My builder-based transpose is much easier to parallelize so perhaps my heuristic should pick that method.
On the GPU, I’m seeing up to 12x performance gain from a parallel CPU transpose to the GPU transpose, by the way. That’s on a Volta V100.
1 Like
Wait, why is there a huge difference btw 1-thread GB and copy+transpose? Above, we could see numerous examples that illustrated a lack of difference btw those two…
I could. I do. But the question was: is that the fastest performance one could get?
1 Like
You are a master of understatement.
Thanks for looking into this!
There is no mention of “builder” in the user guide. Where does it live?
Does BLAS.set_num_threads(n) control the number of threads in GB?
Here is the complete algorithm of Gustavson 1978 (well, I wrote it from scratch). It is remarkable how concise Julia can be. 
function realize_csr_transpose_2(IA, JA, VA, m, n)
IAT = zeros(eltype(IA), n + 1)
for k in eachindex(JA)
IAT[JA[k]+1] += 1
end
ps = view(IAT, 2:length(IAT))
sum = 1
for i in 1:n
c = ps[i]
ps[i] = sum
sum += c
end
JAT = similar(JA)
VAT = similar(VA)
for k in 1:m
for j in IA[k]:IA[k+1]-1
ti = JA[j]
p = ps[ti]
JAT[p] = k
VAT[p] = VA[j]
ps[ti] += 1
end
end
IAT[1] = 1
return IAT, JAT, VAT
end
function csr_transpose_2(A::SparseMatrixCSR)
IAT, JAT, VAT = realize_csr_transpose_2(A.rowptr, A.colval, A.nzval, A.m, A.n)
return SparseMatrixCSR{1}(A.n, A.m, IAT, JAT, VAT)
end
1 Like
Sorry for the confusion.

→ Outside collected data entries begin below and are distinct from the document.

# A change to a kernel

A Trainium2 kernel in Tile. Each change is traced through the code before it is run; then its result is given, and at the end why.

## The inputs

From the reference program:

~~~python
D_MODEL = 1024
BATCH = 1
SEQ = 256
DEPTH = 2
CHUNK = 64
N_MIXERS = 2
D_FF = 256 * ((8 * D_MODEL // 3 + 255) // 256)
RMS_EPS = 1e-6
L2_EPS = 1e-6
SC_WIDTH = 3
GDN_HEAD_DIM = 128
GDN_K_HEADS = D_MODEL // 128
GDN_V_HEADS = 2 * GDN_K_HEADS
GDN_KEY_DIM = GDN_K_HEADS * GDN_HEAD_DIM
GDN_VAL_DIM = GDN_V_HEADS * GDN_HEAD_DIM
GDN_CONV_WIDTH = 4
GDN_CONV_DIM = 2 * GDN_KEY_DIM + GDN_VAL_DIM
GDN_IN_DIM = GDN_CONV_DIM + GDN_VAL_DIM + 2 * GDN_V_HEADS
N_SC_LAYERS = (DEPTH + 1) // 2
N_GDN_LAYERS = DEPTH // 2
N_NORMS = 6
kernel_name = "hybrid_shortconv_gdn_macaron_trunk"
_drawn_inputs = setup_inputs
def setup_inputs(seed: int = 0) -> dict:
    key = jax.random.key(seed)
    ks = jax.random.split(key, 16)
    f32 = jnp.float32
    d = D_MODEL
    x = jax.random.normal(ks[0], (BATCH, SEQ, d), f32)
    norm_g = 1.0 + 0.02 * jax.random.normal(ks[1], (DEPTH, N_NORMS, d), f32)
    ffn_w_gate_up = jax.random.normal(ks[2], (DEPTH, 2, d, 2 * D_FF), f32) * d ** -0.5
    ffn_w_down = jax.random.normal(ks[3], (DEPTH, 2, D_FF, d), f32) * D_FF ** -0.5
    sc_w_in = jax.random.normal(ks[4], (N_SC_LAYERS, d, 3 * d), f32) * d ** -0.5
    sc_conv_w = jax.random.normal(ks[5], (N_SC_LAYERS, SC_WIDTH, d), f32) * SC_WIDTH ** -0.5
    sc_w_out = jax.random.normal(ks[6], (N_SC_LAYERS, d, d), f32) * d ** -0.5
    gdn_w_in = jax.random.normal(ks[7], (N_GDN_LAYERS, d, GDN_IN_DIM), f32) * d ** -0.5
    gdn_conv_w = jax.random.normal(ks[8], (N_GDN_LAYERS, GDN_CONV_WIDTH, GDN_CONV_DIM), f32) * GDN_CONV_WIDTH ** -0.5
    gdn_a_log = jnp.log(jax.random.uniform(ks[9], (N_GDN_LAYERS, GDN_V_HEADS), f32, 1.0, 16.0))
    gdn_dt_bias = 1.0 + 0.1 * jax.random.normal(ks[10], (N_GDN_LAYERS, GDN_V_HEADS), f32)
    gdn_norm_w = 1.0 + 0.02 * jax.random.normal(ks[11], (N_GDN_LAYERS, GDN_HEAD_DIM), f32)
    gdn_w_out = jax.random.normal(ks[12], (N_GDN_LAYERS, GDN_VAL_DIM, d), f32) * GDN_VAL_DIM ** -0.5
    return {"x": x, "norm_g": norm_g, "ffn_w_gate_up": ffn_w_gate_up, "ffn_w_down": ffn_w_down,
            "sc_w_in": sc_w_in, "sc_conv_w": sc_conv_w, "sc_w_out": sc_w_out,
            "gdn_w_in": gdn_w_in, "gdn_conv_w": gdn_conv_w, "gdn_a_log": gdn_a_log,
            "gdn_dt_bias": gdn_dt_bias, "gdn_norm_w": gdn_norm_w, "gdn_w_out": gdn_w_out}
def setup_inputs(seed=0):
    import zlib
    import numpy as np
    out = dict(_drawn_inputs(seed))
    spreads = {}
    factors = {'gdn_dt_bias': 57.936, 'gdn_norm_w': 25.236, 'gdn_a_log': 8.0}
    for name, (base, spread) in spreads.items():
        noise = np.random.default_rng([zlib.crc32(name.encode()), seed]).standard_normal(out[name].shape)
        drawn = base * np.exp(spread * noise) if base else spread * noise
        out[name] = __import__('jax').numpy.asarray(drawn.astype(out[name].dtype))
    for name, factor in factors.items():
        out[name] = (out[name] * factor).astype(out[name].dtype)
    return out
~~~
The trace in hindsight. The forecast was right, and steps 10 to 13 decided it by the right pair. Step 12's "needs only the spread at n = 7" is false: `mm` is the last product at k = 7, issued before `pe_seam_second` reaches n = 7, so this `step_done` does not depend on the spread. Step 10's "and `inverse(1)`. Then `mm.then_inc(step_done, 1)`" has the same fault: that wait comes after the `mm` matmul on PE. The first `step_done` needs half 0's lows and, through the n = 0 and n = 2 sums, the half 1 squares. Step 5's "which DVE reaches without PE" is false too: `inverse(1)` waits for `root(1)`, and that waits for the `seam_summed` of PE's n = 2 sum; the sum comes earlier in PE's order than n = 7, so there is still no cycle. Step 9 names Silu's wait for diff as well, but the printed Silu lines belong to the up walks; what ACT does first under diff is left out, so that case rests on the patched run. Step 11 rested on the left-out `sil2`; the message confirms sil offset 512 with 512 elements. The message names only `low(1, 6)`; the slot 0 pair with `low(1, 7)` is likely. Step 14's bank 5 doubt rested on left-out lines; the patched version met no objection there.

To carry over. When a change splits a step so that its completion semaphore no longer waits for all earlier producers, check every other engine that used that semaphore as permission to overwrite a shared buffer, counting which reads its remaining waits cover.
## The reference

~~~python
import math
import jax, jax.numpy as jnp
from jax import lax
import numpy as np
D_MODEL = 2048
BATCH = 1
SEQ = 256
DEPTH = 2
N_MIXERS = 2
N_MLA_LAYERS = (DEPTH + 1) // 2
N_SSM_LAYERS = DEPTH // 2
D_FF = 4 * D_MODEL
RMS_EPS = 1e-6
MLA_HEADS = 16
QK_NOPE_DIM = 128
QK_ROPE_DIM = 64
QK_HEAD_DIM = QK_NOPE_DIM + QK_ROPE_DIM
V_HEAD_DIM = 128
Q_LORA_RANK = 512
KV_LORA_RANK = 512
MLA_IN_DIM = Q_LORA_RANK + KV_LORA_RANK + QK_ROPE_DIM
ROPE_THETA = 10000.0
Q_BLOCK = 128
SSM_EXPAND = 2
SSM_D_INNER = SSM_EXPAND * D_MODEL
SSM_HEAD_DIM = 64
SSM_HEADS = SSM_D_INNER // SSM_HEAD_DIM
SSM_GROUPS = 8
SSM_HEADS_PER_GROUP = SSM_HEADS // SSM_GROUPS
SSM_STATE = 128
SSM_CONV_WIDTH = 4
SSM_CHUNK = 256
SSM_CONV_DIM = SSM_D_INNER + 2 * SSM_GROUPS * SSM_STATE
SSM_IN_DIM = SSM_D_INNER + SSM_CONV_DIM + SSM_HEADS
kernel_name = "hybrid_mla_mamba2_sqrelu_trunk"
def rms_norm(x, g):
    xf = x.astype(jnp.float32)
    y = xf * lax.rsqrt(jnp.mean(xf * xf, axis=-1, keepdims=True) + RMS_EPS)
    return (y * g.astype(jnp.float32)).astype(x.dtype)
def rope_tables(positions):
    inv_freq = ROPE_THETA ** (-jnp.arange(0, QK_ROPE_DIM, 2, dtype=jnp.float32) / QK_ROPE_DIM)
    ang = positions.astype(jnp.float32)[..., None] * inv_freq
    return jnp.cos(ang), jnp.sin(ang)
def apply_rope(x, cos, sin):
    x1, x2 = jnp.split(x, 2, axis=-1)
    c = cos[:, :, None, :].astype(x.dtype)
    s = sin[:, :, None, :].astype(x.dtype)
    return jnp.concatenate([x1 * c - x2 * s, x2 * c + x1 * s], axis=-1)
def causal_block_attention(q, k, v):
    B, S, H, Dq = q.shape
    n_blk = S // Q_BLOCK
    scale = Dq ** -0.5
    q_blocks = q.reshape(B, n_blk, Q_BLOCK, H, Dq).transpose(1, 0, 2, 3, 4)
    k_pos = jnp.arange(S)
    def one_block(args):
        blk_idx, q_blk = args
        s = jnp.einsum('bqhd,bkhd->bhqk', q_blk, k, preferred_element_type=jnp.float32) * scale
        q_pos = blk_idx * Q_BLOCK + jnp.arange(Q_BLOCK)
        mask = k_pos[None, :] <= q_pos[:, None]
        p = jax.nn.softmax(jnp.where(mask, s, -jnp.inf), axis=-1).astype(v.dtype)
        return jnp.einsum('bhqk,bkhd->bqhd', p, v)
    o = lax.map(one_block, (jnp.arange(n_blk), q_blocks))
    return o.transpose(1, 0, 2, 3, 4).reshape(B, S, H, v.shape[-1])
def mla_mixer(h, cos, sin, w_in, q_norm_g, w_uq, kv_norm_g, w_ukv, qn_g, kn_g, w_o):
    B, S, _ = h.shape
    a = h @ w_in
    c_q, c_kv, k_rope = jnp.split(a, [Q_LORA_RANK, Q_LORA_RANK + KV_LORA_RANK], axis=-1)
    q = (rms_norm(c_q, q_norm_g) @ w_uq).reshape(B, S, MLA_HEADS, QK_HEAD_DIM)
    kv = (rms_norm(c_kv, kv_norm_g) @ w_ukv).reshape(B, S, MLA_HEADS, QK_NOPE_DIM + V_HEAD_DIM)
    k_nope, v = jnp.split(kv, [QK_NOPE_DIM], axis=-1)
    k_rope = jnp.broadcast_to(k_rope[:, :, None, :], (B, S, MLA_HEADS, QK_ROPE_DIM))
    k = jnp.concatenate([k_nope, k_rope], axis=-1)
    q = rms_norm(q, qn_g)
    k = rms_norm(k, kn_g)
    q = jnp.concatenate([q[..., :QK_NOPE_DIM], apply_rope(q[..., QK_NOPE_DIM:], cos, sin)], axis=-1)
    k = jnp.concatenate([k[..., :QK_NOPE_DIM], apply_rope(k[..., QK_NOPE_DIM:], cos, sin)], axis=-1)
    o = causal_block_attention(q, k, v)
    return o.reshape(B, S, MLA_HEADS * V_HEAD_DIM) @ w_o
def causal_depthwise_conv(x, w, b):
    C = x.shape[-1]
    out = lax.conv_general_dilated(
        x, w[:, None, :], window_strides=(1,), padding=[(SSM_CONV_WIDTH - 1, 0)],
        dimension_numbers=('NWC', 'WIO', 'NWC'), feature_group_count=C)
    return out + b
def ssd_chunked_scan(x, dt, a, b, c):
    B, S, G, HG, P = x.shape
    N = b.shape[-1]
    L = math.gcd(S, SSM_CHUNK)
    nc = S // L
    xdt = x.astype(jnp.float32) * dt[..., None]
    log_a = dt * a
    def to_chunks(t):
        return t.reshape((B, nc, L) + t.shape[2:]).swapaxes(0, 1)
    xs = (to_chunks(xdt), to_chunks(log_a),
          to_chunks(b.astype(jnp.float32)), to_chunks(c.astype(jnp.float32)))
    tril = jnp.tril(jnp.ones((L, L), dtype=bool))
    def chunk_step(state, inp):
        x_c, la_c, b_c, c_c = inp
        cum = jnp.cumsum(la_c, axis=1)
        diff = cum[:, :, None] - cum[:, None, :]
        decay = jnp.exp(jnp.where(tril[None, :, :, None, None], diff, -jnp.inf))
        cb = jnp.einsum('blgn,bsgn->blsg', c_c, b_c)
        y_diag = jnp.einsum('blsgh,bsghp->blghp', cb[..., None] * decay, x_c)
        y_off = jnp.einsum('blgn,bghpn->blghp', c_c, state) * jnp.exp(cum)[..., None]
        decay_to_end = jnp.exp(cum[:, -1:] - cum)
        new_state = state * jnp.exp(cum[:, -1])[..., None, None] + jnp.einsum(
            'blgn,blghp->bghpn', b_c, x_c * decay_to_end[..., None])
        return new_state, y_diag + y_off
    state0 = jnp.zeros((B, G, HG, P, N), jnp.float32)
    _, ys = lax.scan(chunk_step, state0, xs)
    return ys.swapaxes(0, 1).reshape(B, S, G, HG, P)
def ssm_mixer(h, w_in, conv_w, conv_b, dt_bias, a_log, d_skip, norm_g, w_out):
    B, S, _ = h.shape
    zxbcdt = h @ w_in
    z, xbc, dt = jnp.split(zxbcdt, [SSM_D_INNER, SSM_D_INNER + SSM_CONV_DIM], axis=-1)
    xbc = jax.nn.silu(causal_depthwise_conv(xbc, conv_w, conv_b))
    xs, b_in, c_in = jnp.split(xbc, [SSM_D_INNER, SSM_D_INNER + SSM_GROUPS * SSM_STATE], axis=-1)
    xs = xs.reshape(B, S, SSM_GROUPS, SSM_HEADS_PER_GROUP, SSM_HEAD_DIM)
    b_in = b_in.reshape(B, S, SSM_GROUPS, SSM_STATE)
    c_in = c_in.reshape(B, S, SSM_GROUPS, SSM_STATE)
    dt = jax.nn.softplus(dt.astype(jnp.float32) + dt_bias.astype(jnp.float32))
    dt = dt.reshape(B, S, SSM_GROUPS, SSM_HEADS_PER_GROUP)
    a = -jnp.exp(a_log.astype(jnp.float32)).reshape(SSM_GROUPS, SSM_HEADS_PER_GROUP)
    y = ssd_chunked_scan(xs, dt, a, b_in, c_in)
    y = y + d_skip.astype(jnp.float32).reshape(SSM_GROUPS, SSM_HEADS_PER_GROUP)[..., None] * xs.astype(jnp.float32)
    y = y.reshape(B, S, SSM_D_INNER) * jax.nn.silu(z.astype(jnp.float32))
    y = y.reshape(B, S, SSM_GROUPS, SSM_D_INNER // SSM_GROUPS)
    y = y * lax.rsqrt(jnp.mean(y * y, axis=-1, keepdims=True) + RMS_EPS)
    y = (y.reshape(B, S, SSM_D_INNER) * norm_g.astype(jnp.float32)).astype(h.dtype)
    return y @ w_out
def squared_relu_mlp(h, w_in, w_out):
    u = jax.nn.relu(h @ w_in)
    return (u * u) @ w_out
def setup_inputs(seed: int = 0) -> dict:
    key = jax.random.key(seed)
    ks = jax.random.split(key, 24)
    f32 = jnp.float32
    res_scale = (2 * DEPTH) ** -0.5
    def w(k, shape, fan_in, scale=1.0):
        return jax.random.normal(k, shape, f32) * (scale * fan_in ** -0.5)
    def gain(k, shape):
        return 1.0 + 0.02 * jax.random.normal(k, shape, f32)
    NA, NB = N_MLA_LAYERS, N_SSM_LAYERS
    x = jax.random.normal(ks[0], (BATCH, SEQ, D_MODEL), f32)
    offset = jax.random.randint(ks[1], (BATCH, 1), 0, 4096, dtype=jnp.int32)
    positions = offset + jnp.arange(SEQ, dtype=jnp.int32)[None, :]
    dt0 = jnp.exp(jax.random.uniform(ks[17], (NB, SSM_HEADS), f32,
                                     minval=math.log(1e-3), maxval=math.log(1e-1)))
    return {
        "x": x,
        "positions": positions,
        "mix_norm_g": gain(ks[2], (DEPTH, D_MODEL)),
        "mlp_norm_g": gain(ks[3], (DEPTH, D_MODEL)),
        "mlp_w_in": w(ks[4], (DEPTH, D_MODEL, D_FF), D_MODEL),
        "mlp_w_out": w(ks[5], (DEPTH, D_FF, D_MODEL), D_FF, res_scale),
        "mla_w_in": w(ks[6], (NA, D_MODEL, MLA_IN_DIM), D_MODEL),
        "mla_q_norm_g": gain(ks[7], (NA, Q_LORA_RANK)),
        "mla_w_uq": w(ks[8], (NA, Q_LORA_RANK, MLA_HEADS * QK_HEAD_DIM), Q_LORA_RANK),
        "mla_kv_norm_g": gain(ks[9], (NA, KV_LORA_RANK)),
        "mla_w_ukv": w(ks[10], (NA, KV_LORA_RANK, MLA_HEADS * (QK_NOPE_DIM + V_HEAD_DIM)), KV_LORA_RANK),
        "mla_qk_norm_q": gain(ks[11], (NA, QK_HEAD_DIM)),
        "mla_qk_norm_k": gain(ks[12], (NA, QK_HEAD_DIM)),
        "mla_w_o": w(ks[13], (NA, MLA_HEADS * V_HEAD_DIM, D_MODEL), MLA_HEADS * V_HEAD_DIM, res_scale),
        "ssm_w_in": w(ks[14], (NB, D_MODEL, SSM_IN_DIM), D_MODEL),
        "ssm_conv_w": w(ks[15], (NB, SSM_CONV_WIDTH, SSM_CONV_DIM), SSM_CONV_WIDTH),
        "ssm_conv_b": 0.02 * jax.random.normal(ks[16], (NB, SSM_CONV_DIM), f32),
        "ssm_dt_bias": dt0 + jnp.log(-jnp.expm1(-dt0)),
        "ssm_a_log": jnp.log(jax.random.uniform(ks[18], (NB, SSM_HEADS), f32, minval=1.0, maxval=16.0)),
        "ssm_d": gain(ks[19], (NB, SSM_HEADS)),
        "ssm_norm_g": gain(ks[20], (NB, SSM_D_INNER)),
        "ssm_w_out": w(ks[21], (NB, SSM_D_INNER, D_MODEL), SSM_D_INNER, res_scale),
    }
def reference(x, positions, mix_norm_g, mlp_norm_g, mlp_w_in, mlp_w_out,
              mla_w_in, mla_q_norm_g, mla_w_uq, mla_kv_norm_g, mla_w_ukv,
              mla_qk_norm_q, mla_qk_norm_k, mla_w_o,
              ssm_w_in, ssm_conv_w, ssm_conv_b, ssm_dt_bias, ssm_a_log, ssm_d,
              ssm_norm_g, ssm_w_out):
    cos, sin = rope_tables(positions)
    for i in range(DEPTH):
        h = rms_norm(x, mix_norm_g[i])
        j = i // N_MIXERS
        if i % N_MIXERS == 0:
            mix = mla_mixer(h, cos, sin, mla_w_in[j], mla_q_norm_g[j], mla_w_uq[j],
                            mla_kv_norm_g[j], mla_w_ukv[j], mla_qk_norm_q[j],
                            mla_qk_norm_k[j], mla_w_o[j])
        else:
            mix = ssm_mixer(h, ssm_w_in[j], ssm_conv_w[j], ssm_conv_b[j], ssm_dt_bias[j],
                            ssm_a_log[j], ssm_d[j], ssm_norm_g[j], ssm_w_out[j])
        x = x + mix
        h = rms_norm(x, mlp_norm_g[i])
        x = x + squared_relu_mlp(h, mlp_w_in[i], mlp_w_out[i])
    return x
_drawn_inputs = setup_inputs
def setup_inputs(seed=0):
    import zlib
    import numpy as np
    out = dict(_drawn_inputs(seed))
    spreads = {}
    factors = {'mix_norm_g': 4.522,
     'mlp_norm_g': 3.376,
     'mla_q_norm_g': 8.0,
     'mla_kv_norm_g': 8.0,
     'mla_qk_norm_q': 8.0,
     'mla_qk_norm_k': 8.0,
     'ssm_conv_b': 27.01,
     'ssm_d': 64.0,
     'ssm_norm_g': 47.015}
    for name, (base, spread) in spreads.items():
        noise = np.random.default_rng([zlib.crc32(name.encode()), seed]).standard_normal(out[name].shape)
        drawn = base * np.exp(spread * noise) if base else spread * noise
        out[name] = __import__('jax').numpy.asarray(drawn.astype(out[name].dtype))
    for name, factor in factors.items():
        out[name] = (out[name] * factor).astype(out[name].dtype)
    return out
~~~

I mean the internal methods that provide the functionality of GrB_Matrix_build, which converts a COO format (list of row indices, column indices, and values, in any order) into CSR, CSC, hyper-sparse, etc. The user guide says nothing about the bucket vs builder distinction, so it would be in the user guide.
The methods in GrB_Matrix_build use a parallel merge sort of the COO tuples, taking O(e log e) time if there are e entries in the matrix. The bucket sort methods take O(e + n) time, but are harder to parallelize.
I use a heuristic to select the appropriate method, and also another one to select the # of threads to use. The # of threads can be controlled (as an upper bound) by the user application with GrB_set.
1 Like
GraphBLAS is faster than SparseArrays.jl, and this might vary dramatically by matrix.
Ok, now I am confused. I believe that you pointed to Gustavson as (one of) the method used. How are the methods chosen? If it isn’t Gustavson’s, how does GB get so fast in the example you presented? It was faster by a factor of four! Can you point to the method used then?